O presidente da seccional capixaba da Ordem dos Advogados do Brasil Seção Espírito Santo (OAB-ES), Homero Mafra, vai se reunir com o presidente do Tribunal de Justiça do Estado (TJES), Pedro Valls Feu Rosa, nesta quarta-feira (10) com o objetivo de solicitar a alteração no cronograma de implantação do programa “Justiça sem papel”, previsto para agosto. 
 
A partir do programa, todos os processos passam a tramitar somente por meio virtual. Dos 13.895 advogados inscritos na OAB-ES, somente 1.325, cerca de 10% têm certificação digital, obrigatória para o peticionamento eletrônico.
 
No mês de junho, a seccional foi convidada para uma audiência pública no TJES com o objetivo de debater a implementação do projeto, mas o entendimento da OAB-ES é que em dois meses não é possível treinar os advogados para utilizarem o sistema. 
 
Na reunião, o presidente da Ordem vai solicitar ao presidente do TJ um período de transição para que os advogados possam cumprir a exigência de forma programada. 
 
A ferramenta tecnológica permite assinar digitalmente qualquer tipo de documento. Tem a mesma validade jurídica dos equivalentes em papel, assegurando a autenticidade e integridade das informações.
 
O programa está sendo desenvolvido pelo Judiciário para virtualizar todos os processos que deem entrada na Justiça do Estado.
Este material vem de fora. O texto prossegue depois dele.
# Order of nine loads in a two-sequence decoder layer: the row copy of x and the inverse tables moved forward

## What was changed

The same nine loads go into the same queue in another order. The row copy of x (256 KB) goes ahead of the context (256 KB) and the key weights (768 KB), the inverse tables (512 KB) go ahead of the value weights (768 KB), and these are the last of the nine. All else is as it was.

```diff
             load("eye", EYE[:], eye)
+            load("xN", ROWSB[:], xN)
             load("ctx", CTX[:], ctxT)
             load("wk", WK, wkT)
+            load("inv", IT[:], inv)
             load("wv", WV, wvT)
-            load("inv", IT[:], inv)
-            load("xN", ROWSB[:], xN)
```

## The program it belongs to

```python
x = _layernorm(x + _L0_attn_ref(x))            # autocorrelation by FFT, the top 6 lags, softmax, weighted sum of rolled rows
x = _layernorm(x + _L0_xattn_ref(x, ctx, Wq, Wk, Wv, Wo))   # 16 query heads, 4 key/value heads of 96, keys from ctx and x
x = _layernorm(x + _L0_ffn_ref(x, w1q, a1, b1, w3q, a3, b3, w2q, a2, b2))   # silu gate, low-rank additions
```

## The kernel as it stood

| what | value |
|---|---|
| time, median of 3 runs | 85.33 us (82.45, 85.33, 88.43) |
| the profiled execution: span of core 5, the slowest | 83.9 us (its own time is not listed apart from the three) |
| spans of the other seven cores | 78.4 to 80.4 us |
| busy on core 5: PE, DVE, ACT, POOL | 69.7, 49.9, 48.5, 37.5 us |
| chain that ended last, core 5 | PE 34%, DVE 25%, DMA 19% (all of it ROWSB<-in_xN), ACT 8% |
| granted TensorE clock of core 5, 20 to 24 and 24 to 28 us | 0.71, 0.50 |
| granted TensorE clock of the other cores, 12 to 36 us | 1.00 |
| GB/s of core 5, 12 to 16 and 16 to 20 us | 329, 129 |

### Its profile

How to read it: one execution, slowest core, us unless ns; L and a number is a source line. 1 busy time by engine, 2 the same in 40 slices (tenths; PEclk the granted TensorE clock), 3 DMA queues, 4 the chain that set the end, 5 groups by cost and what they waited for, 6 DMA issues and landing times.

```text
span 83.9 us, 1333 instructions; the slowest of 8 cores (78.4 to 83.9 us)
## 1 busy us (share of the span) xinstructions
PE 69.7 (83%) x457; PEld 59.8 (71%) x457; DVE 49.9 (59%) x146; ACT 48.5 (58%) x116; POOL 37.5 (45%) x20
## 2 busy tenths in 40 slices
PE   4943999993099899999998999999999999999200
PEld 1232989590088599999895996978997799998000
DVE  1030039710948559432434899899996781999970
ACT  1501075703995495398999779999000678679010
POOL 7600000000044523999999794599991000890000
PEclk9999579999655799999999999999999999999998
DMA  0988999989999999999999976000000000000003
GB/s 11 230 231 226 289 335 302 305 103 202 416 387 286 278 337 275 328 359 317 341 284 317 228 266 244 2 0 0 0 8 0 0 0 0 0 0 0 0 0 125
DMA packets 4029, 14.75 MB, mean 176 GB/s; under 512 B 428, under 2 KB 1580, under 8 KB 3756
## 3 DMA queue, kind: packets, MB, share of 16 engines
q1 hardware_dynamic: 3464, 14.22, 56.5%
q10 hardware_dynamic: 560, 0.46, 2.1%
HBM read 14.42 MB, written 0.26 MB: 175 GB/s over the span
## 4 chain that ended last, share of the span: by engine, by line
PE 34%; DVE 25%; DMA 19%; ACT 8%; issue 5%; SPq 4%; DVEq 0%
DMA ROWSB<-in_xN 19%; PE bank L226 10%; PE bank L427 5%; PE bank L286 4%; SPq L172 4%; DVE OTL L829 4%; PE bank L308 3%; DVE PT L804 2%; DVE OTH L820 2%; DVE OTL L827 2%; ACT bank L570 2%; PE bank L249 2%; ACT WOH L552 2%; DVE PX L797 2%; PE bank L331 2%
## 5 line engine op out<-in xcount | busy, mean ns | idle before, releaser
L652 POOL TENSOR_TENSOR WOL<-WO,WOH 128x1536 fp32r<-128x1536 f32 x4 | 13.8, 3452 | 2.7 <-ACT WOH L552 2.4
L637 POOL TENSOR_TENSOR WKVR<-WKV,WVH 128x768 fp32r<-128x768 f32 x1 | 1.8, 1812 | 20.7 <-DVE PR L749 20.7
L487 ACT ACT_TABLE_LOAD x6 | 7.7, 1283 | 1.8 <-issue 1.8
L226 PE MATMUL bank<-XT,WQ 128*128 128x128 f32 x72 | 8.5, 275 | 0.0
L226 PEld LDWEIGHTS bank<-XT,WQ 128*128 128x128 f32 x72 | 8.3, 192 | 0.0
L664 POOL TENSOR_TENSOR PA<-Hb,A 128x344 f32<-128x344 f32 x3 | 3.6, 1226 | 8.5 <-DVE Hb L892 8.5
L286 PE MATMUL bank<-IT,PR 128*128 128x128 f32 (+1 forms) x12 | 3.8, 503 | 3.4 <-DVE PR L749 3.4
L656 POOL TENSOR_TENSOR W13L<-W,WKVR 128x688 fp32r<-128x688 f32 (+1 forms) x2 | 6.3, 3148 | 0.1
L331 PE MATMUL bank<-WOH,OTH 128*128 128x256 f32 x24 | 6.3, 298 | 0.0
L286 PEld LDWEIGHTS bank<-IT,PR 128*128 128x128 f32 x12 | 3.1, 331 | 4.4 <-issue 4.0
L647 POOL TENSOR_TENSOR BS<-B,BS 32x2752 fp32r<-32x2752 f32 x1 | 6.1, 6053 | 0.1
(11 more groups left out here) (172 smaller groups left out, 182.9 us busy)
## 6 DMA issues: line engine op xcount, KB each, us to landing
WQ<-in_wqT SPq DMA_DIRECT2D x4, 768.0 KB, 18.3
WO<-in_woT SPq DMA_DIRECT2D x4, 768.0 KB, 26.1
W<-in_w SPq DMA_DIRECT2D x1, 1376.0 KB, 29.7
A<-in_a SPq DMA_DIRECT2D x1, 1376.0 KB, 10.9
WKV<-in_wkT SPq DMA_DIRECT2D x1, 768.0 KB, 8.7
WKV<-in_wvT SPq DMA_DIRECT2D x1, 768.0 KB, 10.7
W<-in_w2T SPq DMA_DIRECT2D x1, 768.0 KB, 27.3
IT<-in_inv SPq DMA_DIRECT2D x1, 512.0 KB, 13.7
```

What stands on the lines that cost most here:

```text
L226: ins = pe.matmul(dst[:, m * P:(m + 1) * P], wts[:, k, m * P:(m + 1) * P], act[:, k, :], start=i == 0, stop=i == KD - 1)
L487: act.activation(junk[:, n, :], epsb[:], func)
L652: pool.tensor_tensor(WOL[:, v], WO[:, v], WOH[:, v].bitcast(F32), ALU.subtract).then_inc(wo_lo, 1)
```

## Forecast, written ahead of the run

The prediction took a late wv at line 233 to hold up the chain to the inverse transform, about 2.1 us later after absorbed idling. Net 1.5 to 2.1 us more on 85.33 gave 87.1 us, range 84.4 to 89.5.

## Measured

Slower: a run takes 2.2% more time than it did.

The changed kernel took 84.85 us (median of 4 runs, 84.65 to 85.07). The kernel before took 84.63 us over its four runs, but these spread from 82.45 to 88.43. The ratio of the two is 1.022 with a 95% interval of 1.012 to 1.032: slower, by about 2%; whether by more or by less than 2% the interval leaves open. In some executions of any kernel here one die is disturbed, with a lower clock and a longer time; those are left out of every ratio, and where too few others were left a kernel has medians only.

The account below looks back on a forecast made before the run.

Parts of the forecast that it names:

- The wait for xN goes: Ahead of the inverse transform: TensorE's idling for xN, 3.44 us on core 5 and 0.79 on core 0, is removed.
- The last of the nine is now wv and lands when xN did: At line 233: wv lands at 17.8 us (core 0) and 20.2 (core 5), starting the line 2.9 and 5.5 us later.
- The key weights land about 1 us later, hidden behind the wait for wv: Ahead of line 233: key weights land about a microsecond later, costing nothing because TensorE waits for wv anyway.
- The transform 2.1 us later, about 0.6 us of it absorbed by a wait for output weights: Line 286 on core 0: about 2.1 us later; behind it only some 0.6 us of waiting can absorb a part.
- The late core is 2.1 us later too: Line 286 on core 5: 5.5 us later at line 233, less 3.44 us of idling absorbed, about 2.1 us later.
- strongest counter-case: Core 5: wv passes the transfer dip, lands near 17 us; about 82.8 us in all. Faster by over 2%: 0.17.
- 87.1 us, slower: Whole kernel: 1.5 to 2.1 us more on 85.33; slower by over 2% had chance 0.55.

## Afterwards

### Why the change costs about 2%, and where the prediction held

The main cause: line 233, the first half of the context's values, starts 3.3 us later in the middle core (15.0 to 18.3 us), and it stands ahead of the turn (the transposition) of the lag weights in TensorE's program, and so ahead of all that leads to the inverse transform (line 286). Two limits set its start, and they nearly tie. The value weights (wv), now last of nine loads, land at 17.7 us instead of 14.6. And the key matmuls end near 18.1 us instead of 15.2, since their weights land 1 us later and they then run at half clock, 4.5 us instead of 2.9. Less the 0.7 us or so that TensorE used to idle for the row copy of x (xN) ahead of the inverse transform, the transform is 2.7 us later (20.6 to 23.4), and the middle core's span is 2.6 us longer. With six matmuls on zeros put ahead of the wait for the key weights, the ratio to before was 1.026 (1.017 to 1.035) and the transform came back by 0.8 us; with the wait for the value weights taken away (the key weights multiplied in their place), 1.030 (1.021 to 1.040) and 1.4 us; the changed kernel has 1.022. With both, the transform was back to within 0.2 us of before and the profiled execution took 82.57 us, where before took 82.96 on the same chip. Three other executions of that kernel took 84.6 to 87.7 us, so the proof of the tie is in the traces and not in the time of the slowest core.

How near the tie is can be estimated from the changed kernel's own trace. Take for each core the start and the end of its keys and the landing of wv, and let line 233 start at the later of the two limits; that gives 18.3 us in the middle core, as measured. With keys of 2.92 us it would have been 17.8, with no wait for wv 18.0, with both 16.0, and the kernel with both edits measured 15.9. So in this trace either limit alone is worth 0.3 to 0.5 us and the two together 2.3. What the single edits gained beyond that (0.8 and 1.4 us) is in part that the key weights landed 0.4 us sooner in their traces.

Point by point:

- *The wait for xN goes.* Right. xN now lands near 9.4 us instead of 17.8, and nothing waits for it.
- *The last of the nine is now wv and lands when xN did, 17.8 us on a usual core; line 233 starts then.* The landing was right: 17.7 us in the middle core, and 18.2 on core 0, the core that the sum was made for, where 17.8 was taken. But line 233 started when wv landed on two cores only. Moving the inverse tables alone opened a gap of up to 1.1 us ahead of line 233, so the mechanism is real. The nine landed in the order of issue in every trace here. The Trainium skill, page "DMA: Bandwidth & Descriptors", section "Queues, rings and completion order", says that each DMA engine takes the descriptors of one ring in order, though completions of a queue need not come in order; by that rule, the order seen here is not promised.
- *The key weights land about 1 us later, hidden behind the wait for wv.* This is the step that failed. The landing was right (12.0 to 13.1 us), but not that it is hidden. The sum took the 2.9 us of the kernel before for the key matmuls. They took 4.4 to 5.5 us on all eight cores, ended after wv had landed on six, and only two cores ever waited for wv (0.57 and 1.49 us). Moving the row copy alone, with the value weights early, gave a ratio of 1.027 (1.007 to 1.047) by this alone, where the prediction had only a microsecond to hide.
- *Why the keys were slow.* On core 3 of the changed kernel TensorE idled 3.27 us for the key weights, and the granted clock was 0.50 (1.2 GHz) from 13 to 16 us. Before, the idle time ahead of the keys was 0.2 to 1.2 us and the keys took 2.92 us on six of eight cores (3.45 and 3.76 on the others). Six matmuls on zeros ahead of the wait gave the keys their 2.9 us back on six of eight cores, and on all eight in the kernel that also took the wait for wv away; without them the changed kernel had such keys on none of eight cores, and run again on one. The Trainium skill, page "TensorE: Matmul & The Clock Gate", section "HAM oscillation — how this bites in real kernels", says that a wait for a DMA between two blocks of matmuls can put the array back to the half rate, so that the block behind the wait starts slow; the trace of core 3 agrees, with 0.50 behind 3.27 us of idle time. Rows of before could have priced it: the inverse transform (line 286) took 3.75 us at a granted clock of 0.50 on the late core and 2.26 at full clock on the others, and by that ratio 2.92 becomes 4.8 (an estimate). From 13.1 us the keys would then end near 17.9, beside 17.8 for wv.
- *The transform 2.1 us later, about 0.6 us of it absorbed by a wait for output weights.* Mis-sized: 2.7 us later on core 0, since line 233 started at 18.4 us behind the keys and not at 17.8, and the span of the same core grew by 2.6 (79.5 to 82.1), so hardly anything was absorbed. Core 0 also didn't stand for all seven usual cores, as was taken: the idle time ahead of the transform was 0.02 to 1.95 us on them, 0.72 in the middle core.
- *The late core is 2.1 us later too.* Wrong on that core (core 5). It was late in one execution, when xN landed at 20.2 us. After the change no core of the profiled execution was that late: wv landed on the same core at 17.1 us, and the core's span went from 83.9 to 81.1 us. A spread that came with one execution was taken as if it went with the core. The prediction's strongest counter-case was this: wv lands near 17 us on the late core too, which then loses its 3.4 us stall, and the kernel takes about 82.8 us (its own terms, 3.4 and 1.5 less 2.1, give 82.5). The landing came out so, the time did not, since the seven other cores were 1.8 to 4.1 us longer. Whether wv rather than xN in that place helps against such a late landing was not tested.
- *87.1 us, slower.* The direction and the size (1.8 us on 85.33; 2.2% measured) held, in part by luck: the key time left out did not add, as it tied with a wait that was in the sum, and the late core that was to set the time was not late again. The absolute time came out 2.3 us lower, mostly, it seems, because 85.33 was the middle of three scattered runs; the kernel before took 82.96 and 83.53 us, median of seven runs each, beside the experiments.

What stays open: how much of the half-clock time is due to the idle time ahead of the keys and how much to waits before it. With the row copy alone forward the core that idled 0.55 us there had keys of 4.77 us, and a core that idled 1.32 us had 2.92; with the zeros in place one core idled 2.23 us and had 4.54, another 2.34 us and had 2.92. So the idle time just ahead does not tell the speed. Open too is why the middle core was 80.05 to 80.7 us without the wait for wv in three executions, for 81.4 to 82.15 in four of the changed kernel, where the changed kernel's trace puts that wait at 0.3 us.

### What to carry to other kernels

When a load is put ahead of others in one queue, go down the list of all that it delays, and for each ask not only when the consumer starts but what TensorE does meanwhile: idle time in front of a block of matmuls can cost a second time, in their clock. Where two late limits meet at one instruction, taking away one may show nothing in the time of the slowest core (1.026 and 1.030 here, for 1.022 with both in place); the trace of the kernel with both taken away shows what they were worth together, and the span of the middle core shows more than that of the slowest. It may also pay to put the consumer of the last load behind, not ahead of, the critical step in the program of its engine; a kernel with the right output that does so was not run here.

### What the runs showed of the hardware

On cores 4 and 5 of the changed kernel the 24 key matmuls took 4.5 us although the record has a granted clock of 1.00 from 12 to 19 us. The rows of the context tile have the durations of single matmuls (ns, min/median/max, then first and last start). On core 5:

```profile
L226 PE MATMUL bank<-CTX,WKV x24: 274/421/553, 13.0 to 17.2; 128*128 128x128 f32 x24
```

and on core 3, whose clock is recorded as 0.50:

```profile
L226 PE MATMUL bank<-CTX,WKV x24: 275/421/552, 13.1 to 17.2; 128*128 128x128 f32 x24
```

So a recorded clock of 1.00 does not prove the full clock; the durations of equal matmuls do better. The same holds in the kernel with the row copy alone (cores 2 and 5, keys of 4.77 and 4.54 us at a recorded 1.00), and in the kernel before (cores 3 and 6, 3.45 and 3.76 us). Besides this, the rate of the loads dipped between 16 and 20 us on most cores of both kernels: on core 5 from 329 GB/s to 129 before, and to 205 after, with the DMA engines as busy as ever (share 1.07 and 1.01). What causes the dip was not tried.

A digitalização dos processos antigos será feita, gradualmente, a critério dos juízes titulares das Comarcas. Atualmente, os servidores tanto da Grande Vitórias quanto interior do Estado estão sendo treinados para a implantação do projeto. 
 
E-procees 
 
O programa de “Justiça sem papel e-procees”, concebido na gestão do ex-presidente do TJES, Jorge Góes Coutinho, entre 2006 e 2007, foi extinto, já que após cinco anos do lançamento, em 2012, foi implantado em apenas 15 juizados especiais. O programa custou R$ 20 milhões aos cofres públicos.
 
O sistema apresentava instabilidade no funcionamento, com frequentes interrupções, o que impossibilitava tanto o atendimento de partes que pretendiam ajuizar reclamações, quanto à própria prática de atos judiciais e cartorários.